==== Given records ====

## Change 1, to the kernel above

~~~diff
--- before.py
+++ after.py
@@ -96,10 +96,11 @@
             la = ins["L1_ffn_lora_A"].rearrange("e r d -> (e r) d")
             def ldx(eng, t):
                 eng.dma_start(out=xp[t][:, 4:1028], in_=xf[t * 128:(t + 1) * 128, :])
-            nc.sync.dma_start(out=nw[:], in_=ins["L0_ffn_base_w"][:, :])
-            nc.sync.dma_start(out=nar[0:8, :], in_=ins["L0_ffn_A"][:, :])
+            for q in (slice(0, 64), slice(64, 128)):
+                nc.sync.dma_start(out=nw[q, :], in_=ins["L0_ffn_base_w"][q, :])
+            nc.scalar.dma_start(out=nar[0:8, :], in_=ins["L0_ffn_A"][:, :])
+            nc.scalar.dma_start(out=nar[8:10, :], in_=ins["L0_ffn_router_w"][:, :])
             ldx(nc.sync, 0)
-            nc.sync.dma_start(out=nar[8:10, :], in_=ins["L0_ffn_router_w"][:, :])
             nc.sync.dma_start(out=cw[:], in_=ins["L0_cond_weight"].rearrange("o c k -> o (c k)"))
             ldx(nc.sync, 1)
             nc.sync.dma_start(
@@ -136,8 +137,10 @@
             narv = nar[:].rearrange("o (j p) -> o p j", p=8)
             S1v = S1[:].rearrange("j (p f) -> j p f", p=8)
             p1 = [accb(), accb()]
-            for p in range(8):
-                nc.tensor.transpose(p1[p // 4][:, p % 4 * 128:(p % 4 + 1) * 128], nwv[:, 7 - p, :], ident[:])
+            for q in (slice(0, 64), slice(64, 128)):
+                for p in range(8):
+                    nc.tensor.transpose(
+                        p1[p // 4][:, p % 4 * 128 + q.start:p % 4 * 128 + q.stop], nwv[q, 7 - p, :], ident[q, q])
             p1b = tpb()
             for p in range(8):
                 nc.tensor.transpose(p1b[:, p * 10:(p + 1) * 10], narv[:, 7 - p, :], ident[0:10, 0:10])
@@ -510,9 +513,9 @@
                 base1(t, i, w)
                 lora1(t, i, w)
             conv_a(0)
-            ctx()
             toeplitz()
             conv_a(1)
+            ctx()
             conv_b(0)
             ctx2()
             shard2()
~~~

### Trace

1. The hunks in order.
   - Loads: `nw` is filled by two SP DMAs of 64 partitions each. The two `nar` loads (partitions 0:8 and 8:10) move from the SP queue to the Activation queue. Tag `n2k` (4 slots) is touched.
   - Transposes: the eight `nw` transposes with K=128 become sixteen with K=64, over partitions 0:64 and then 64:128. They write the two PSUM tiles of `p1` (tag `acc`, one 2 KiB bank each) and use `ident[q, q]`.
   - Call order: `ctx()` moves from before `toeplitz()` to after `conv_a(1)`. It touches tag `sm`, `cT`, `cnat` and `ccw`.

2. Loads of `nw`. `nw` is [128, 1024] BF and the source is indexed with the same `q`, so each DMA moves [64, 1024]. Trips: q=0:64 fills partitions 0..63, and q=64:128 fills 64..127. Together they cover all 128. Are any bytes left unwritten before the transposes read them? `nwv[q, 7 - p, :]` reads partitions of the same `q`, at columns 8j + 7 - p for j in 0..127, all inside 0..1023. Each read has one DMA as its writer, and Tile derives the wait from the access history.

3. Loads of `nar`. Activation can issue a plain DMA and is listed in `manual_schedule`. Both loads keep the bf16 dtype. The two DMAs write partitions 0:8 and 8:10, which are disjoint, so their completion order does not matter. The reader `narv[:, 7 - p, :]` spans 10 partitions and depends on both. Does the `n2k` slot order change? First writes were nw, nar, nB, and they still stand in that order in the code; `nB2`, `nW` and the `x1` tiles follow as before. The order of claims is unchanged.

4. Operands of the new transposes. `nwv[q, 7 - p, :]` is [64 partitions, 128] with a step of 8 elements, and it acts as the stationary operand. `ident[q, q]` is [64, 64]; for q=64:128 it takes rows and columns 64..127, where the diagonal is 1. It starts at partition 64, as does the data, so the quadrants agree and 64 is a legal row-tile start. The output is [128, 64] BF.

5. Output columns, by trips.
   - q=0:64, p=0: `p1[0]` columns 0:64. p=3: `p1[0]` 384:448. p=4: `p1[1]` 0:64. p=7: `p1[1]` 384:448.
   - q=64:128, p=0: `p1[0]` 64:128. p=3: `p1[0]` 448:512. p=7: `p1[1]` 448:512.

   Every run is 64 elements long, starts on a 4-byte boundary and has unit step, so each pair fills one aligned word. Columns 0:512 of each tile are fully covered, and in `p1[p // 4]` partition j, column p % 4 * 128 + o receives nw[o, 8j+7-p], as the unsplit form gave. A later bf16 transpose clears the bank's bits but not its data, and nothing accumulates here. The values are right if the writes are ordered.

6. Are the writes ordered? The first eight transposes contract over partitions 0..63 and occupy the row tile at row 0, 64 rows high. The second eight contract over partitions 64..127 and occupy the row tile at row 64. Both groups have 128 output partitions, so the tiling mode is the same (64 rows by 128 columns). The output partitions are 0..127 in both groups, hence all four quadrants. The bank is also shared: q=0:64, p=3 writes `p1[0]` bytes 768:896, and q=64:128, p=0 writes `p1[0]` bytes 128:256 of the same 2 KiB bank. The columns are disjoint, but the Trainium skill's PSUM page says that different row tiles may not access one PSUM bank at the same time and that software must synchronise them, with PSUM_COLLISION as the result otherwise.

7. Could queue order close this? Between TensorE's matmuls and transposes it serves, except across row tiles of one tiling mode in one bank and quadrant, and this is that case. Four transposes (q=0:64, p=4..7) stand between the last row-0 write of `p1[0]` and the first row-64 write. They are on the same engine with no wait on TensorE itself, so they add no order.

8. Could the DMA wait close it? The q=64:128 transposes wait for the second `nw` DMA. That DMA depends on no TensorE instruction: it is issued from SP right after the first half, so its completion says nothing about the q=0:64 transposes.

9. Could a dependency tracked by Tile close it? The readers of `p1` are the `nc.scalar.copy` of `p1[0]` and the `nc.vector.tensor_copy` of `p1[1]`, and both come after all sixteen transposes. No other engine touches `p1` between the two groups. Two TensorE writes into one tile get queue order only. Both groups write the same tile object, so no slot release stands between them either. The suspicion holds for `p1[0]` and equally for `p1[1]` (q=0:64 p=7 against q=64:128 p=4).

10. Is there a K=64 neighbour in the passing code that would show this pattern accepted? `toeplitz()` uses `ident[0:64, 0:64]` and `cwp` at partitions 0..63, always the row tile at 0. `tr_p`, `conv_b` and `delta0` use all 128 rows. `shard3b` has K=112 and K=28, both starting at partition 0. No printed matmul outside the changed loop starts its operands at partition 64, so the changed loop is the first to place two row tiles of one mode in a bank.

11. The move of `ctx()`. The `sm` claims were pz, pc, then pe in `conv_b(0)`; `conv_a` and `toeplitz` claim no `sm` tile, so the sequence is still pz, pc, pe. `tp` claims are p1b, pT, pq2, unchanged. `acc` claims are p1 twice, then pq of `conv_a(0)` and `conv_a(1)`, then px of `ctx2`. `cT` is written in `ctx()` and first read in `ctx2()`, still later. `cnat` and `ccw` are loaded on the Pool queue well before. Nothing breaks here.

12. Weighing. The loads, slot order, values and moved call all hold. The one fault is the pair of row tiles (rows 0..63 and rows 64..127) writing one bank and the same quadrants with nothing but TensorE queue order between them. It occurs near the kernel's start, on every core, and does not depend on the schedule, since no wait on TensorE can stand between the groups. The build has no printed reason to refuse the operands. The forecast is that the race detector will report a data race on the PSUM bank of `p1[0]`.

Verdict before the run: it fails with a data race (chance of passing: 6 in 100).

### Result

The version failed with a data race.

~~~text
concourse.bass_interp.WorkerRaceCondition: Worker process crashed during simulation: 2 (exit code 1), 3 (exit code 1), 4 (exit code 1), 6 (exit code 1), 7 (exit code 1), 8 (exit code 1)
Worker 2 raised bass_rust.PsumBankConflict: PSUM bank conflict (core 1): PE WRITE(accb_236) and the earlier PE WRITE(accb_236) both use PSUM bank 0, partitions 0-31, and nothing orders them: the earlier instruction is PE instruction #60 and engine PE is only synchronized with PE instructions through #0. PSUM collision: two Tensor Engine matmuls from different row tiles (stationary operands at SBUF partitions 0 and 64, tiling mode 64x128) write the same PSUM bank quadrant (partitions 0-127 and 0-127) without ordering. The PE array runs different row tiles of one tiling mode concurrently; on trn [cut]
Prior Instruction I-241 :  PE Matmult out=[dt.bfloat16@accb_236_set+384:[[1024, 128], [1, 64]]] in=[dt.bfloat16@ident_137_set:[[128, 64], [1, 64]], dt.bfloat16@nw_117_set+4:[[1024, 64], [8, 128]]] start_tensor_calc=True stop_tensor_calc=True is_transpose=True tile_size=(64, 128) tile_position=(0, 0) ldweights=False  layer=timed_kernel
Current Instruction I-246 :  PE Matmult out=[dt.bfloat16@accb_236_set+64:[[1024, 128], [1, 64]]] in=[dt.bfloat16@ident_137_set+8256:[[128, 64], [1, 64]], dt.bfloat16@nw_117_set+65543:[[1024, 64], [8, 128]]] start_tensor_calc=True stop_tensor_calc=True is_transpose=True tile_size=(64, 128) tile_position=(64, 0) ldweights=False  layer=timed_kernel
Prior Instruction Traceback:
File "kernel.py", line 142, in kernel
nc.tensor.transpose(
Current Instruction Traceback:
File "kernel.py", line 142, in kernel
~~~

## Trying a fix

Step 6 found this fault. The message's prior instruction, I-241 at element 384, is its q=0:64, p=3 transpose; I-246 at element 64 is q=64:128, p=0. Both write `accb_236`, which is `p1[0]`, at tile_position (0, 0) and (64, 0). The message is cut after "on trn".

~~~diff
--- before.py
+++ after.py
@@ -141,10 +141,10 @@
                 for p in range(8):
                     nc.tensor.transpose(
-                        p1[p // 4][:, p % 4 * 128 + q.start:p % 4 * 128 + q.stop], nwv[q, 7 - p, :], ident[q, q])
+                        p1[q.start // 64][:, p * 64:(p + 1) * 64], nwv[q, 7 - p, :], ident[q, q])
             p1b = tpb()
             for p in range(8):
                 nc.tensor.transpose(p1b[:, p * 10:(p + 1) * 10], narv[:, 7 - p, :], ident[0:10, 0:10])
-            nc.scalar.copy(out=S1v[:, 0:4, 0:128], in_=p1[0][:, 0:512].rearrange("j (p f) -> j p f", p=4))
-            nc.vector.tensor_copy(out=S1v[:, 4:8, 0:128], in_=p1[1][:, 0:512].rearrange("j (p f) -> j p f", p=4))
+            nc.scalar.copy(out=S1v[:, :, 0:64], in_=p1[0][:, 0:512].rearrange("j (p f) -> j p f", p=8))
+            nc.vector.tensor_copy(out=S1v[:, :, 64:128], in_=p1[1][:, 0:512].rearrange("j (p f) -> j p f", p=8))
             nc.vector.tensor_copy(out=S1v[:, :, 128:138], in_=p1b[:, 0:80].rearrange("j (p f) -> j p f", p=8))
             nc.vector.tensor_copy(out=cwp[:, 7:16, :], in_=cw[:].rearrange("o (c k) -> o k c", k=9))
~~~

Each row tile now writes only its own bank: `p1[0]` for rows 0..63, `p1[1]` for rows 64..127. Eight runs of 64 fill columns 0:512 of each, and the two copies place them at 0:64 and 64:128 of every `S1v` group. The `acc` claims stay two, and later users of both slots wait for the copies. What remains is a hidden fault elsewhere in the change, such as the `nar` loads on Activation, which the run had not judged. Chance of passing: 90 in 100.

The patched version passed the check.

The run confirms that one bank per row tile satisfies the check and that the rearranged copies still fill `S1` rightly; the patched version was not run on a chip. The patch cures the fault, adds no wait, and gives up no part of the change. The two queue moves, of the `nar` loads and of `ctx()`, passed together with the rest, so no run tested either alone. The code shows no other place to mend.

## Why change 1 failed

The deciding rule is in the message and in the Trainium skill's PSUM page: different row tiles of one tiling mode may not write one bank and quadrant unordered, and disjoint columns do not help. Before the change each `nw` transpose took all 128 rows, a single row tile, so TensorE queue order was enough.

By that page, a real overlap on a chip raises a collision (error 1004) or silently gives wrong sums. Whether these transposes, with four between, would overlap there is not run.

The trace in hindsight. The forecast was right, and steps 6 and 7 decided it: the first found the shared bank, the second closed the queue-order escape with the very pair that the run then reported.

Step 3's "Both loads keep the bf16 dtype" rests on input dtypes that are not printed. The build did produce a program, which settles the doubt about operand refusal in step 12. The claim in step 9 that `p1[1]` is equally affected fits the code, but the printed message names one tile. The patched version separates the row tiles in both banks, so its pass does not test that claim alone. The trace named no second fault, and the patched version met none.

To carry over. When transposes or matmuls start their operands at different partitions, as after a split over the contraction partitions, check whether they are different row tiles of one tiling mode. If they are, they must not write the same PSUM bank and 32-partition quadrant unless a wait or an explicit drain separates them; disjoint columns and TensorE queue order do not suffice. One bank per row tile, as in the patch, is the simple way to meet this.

====

## What you should do
Please give the count of lines above with "passed", nothing else.

## Solution for this problem
2